======== DATA PROVIDED ========

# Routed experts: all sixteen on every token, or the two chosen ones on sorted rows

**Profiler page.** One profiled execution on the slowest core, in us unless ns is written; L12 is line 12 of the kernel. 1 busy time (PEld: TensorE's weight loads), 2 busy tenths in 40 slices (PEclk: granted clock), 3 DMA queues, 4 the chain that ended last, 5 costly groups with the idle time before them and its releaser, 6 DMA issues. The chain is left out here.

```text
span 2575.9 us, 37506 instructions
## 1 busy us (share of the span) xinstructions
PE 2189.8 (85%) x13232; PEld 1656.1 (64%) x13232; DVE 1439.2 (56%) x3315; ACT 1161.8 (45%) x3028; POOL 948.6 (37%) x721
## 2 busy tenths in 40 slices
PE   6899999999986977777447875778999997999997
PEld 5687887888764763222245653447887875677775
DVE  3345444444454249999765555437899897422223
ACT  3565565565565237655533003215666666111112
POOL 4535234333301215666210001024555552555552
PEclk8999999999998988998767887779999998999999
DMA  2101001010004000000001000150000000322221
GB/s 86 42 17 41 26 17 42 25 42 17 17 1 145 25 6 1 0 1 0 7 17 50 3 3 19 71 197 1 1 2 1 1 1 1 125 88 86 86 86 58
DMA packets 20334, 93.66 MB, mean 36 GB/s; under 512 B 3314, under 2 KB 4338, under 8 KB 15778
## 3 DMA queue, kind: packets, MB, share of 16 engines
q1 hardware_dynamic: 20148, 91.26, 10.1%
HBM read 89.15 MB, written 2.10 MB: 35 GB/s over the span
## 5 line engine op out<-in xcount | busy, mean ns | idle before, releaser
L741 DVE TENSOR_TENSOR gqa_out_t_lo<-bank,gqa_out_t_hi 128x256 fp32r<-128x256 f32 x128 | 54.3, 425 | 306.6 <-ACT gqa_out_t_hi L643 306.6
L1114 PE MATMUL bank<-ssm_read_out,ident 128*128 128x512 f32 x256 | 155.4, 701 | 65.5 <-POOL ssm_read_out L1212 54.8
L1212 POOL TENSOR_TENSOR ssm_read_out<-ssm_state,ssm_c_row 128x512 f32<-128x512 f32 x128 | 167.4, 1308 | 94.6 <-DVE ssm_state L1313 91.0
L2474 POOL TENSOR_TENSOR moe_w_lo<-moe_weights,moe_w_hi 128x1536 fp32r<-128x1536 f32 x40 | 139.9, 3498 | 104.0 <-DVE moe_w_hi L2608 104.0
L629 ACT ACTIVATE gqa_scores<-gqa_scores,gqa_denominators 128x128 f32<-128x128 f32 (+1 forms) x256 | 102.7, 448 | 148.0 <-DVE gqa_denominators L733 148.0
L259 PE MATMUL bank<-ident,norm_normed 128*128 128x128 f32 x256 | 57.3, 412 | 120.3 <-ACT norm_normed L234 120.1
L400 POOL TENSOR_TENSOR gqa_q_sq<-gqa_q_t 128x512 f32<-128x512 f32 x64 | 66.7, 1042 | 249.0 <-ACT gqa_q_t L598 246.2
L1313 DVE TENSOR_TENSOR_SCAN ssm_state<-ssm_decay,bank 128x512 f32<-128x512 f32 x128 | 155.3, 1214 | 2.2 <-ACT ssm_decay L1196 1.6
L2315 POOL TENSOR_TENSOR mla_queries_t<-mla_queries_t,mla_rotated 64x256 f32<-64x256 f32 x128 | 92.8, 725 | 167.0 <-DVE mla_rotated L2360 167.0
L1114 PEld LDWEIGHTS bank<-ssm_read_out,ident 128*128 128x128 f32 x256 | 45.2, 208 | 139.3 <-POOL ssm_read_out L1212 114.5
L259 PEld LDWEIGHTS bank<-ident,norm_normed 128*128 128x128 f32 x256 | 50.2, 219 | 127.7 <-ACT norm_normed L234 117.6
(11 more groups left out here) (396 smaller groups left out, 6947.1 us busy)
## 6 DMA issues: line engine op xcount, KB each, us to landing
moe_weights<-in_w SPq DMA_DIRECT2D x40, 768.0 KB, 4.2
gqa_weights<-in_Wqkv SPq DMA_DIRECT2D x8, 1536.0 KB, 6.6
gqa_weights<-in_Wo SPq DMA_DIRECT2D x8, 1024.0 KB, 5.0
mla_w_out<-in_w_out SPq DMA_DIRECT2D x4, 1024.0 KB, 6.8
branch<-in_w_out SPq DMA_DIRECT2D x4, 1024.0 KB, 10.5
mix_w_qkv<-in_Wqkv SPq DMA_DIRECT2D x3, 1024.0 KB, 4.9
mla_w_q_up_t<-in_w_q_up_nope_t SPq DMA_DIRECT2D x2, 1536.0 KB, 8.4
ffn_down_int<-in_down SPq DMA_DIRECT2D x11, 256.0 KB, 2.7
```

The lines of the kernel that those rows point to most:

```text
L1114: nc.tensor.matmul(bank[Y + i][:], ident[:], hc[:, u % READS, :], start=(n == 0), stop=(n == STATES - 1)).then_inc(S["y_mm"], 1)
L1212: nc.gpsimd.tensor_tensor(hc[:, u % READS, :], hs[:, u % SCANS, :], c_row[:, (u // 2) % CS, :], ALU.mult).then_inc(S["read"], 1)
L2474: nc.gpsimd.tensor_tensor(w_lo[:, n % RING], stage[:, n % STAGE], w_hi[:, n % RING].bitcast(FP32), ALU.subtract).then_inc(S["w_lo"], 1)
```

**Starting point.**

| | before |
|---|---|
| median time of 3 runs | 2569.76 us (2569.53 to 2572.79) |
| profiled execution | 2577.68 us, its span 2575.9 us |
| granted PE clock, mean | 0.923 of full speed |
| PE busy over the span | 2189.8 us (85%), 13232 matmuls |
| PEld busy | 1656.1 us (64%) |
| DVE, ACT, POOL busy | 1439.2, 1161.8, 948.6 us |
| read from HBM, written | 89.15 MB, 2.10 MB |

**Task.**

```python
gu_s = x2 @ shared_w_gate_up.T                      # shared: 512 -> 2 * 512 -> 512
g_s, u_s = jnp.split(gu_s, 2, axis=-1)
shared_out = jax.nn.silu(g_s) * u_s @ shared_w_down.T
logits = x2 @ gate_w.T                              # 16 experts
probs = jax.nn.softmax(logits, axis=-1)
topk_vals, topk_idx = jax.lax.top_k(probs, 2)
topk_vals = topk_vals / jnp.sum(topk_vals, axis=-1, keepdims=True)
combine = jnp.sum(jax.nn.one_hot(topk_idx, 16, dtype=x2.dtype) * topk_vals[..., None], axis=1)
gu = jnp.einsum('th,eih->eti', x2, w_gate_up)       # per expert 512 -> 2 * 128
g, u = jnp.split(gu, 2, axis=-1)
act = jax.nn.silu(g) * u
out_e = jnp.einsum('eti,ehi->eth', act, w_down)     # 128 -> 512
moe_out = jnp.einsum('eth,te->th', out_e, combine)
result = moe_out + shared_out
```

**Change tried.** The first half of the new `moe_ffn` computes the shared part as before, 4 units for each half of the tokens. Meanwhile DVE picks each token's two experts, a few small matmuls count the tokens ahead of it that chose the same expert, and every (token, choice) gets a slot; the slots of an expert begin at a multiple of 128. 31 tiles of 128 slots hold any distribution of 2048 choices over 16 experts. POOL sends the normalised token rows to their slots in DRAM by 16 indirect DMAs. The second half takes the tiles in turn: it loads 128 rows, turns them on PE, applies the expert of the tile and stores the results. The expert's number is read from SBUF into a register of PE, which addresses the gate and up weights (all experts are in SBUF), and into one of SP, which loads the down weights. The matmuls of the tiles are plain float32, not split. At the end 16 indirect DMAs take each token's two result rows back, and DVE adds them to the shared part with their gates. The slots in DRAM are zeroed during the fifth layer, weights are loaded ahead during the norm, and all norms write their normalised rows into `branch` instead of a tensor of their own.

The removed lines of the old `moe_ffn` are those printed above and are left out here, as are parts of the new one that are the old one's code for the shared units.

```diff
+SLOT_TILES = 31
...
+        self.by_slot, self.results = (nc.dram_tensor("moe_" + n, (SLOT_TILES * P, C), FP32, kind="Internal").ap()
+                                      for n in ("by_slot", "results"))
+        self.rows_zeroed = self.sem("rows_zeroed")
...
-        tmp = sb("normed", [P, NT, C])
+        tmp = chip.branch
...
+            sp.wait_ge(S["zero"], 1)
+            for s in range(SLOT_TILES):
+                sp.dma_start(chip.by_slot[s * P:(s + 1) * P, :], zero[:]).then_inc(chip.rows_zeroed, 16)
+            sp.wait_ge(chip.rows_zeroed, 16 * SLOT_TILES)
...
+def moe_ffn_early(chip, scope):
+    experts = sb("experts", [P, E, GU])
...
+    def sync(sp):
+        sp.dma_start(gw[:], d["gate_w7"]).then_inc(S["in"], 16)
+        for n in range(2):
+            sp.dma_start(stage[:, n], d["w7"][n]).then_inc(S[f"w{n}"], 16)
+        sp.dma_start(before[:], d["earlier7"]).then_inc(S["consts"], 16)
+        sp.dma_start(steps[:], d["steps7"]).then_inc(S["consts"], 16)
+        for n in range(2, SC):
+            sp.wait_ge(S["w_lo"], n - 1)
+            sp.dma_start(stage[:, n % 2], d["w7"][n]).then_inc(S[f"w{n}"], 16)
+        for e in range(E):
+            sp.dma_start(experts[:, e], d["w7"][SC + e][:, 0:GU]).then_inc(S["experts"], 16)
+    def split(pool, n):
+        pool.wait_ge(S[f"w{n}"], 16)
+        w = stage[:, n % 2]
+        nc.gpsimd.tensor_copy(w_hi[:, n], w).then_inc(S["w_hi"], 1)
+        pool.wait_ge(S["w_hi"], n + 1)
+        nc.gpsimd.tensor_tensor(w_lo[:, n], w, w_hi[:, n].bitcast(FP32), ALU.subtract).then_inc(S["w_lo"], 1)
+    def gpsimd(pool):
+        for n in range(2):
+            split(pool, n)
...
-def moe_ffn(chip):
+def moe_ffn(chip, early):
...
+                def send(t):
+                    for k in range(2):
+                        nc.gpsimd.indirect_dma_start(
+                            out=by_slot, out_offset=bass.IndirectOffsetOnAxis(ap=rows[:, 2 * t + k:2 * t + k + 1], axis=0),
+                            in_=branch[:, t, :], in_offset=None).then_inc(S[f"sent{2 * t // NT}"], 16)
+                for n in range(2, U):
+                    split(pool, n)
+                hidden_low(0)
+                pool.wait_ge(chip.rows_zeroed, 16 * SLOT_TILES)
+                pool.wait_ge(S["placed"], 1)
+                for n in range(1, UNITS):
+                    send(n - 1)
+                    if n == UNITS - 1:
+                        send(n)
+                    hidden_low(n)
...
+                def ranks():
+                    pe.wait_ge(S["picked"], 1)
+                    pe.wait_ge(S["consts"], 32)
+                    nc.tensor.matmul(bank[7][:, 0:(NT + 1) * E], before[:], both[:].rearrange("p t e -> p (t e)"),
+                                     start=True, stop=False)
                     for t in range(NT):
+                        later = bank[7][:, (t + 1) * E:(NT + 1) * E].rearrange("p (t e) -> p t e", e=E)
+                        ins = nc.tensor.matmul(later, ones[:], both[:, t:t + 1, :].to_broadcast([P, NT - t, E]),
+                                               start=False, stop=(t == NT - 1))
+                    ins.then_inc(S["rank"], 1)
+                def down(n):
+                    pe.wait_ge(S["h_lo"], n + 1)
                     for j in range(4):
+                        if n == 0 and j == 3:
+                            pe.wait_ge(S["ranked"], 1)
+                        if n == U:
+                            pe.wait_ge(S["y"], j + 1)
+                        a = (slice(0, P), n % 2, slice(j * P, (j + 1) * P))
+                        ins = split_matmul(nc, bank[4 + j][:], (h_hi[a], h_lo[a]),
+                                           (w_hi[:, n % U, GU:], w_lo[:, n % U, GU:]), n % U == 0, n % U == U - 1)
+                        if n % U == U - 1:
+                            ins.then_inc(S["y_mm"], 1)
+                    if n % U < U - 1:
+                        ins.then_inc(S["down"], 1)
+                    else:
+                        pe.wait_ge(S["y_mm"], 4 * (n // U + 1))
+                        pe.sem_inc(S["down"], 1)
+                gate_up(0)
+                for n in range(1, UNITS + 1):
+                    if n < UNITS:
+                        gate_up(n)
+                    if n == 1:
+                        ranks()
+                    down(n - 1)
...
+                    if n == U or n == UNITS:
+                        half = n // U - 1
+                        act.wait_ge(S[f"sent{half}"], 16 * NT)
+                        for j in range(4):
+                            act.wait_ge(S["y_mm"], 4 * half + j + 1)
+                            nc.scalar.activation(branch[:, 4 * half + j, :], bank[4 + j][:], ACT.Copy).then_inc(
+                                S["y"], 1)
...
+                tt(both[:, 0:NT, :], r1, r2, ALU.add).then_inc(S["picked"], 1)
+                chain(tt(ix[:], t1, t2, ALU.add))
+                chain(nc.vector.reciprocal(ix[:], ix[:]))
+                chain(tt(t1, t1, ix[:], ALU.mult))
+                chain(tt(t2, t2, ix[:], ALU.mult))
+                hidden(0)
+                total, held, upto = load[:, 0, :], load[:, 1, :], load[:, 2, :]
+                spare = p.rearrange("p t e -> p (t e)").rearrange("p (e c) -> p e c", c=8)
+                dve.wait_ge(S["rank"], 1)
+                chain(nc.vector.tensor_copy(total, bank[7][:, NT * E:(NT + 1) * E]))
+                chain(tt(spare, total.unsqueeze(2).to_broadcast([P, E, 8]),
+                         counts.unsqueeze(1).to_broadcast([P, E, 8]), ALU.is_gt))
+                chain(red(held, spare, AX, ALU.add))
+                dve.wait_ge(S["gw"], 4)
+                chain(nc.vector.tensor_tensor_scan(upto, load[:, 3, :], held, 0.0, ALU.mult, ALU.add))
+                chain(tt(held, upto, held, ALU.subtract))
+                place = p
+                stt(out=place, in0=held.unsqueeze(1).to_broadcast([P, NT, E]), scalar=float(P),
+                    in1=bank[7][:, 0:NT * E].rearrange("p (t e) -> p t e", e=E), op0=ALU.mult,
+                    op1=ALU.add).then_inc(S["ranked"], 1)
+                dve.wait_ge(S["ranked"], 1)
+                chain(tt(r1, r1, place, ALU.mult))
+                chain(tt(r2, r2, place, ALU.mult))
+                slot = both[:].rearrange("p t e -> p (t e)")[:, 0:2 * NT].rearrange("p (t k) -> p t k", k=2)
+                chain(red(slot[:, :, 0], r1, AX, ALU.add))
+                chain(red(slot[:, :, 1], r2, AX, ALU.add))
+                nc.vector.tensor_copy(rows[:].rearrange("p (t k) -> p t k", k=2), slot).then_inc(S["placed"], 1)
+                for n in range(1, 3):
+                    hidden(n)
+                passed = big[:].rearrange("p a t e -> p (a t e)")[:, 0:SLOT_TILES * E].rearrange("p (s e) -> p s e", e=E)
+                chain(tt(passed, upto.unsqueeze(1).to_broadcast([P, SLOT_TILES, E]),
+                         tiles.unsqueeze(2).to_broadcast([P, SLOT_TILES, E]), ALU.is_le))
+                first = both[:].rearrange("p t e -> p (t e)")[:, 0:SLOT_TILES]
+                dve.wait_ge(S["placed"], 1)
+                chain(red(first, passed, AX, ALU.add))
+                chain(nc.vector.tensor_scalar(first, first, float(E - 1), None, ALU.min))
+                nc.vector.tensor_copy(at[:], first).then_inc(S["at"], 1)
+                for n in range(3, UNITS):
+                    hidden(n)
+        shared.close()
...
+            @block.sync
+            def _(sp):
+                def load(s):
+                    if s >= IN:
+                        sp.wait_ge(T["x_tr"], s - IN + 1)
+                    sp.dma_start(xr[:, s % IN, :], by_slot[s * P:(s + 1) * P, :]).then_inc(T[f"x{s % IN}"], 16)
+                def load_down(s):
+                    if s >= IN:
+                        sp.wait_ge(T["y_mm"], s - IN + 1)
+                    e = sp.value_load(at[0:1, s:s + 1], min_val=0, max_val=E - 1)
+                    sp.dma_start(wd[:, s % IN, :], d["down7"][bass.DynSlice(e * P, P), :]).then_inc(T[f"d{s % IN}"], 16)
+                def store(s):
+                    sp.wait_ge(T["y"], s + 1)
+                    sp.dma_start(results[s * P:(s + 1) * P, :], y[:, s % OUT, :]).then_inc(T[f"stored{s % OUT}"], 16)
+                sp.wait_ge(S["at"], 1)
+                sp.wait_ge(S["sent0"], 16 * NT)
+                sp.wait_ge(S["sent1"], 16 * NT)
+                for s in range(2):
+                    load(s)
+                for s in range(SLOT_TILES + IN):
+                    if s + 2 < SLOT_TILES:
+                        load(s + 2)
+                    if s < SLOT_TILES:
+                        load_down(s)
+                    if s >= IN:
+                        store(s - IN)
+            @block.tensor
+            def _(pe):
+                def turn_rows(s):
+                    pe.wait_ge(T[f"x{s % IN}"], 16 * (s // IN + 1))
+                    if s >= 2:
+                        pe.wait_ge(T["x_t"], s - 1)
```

========

» INSTRUCTIONS TO FOLLOW: Copy each line holding "groups" from the material above.

» FINISHED EXERCISE:
**Profiler page.** One profiled execution on the slowest core, in us unless ns is written; L12 is line 12 of the kernel. 1 busy time (PEld: TensorE's weight loads), 2 busy tenths in 40 slices (PEclk: granted clock), 3 DMA queues, 4 the chain that ended last, 5 costly groups with the idle time before them and its releaser, 6 DMA issues. The chain is left out here.
(11 more groups left out here) (396 smaller groups left out, 6947.1 us busy)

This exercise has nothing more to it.